Colin lifted her chin so softly that she couldn’t pull away. Slowly, he dropped down and kneeled in front of her. Their foreheads touched the way they used to. They remained in this position for a great while-just drinking in one another.
Once inside, their bodies spoke an inexplicable language that only they could explain. It apologized. It told of the aches, the yearnings, the angers that had built up over the years. It screamed of joy and forgiveness. It was a rhythmic dance that Haba imagined would make God smile.
That same afternoon, after school, as Moah rounded the corner of rue Stenio Vincent, cut through the closed toy factory, now a soccer field, and pranced the hundred yards to her fence, she bumped into Tiboguy. He was somebody’s child. Somebody with a lot of children but no one could really remember who. He ate at any “aunty’s” house, anyone who would feed him for whatever chore they needed done. His stomach protruded over his dingy Superman underwear which he was too old to wear.
“Seems like your auntie’s husband has come home to see her.”
“Mind your own business, Tiboguy. How do you know all this?”
“I saw him there on his knees making love faces.”
“Get out of here or I’ll beat you to a pulp.”
Tiboguy ran. At a safe distance, he spread his butt cheeks at her. Moah pretended to chase after him, but when he had gained a good distance, she took the footpath behind the marketplace and headed for Pierre-Paul’s house.
She found him on his veranda, in his green rocking chair.
“Moah, Mo pa mwen, why are you so beautiful? You just want to break an old man’s heart, make me wish I could be thirty years younger.”
“You were never young. Why would you want to be young, old man? Where’s the pail? I want to give you a foot bath.”
“You know where-under the bed. The leaf vendor brought some nice, fresh medicinal leaves. They are on top of the table. Use those cause I’ve got a lot of swelling today.”
Moah went straight for his drawer. She knew he kept money there. Lots of money. There were medals, gold, jewelry, and two old guns. She knew he would not miss anything. She took what she needed and quickly grabbed the bucket.
“Today, I’ve got a story for you. This is going to make you believe the curse of Croix-des-Bouquets.”
“Does it involve you?” she asked.
“No, put this picture in your mind.
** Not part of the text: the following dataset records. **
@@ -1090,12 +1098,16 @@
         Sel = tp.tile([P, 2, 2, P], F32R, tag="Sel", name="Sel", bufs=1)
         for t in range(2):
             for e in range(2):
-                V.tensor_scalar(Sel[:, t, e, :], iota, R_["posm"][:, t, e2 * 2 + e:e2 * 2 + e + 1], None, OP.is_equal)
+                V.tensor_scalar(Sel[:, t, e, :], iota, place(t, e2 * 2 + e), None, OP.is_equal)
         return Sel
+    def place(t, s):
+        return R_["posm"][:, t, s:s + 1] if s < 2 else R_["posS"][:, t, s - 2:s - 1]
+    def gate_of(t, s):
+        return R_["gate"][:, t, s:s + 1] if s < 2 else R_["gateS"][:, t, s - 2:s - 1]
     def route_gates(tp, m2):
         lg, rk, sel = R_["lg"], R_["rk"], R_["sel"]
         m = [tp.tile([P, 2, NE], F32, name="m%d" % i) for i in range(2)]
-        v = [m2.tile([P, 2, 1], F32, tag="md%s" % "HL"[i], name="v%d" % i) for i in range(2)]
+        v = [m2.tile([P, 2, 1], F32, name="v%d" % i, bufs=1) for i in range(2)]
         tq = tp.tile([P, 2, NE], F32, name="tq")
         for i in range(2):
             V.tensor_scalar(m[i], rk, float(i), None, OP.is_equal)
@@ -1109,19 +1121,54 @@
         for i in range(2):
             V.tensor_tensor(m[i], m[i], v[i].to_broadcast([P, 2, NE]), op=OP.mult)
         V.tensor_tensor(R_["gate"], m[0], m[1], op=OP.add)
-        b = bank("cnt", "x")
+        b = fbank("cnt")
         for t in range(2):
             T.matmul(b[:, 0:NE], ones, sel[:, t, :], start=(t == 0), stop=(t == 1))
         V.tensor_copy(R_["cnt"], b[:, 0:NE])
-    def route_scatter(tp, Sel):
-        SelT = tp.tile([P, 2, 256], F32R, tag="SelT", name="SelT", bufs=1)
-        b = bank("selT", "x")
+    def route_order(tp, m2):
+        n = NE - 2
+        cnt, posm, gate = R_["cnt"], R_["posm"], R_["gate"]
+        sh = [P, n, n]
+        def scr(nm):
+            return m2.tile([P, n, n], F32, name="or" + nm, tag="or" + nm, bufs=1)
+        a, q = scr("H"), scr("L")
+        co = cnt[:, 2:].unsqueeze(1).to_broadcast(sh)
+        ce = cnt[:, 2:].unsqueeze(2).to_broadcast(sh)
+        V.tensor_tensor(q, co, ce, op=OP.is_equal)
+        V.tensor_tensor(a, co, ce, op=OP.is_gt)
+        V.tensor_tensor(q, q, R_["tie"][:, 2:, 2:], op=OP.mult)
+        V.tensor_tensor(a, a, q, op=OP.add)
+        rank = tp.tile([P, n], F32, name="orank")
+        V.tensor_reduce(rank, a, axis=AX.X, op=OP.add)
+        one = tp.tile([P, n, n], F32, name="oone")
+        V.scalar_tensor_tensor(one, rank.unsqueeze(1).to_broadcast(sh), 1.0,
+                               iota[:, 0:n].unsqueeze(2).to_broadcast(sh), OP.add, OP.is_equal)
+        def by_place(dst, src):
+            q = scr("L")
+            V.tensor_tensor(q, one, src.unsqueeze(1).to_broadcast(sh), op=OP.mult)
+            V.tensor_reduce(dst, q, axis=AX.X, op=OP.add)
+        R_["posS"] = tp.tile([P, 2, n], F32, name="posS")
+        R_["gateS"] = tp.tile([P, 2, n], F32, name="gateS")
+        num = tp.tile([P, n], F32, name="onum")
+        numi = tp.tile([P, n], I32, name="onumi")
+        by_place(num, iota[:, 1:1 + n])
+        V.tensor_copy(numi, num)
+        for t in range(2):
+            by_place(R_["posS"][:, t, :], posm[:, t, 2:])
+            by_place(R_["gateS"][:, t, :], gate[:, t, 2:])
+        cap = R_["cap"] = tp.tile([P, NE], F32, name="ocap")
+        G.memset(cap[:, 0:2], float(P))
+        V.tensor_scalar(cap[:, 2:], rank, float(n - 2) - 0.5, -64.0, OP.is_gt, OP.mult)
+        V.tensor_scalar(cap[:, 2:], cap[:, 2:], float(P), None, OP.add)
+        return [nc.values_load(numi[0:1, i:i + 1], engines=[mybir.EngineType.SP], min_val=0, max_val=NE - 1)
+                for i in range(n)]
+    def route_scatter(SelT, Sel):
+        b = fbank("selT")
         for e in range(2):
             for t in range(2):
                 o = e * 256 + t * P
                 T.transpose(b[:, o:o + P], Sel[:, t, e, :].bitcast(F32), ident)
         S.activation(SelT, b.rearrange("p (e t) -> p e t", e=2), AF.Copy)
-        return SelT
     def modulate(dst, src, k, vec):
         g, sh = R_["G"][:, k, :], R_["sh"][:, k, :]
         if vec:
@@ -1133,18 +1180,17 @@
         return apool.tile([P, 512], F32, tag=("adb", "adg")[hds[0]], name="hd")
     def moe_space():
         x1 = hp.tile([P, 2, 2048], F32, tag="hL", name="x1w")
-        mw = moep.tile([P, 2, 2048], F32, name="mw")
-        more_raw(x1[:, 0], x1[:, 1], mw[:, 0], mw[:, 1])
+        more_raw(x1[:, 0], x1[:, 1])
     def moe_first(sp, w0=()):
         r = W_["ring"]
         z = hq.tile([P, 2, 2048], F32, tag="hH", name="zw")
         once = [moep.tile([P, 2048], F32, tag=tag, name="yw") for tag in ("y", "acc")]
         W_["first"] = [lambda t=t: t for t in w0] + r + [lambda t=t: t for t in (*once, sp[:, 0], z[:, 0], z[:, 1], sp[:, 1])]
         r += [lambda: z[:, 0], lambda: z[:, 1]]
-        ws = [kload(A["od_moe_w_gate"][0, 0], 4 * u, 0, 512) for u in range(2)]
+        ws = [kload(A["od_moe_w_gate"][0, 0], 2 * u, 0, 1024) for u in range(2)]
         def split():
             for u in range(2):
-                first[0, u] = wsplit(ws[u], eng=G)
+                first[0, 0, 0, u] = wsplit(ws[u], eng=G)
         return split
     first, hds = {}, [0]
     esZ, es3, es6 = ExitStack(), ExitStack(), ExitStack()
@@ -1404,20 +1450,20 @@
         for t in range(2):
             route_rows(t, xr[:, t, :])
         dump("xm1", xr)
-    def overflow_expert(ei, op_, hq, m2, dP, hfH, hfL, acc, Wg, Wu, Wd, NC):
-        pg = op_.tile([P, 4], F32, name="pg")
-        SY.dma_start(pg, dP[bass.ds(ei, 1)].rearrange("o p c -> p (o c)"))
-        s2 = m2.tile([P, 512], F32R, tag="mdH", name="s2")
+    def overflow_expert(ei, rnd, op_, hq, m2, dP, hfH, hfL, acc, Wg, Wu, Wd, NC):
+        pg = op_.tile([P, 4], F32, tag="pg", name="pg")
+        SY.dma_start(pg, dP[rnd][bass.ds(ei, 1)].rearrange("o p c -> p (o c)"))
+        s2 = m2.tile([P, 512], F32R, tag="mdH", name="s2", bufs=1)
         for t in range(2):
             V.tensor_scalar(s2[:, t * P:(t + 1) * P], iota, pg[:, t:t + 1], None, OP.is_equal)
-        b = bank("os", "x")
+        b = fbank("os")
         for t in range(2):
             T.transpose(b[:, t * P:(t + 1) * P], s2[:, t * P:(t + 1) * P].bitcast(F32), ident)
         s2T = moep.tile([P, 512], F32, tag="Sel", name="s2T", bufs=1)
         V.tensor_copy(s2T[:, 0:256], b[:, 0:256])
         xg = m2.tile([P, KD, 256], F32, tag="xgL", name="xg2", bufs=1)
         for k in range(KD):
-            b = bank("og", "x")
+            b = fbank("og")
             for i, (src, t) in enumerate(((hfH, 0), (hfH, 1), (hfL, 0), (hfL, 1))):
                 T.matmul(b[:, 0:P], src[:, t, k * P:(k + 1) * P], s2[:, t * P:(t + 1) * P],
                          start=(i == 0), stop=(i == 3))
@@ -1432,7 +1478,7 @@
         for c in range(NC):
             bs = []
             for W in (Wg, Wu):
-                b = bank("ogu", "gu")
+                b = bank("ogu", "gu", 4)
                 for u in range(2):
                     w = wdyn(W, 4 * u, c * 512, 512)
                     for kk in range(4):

It’s the heyday of the Duvalier regime, when we were flirting with Cuba and the United States acted like a married man whose mistress was cheating on him. The political air was intense. Many young men had gone to study medicine in Cuba. There was a brilliant young guy who grew up a few blocks from here. His mother was of questionable vocation and thus no one knew his father. He was handsome and smart, so, like we do here in Haiti, he became everybody’s child. When he was about fifteen or sixteen, his mother died. He was taken in by the manbo next door.”
“Wait a minute, does this boy have a name?’
“Yes, he does, but it doesn’t matter because this is your story, my story, our story. He was about twenty when I heard that the manbo married him to èzili. He became the groom of èzili. Whether he knew or understood the implication, I’m not sure, because he fell head over heels in love with a local girl. She was nice. She had been sent to Port-au-Prince to study nursing, but once she fell in love with the boy, she never gave nursing another thought. The boy made a fatal mistake and married her. The manbo became raving mad. She killed the girl’s brother, sister-in-law, and their unborn baby. Then one day soon after, in the manbo’s compound, a young girl was raped and killed. Even though the young doctor was nowhere near the girl or the site, the police arrested him. He spent sixteen years away from the woman he loved and his baby daughter. Finally one day, he finds his way back to her. The manbo found out and killed them both.”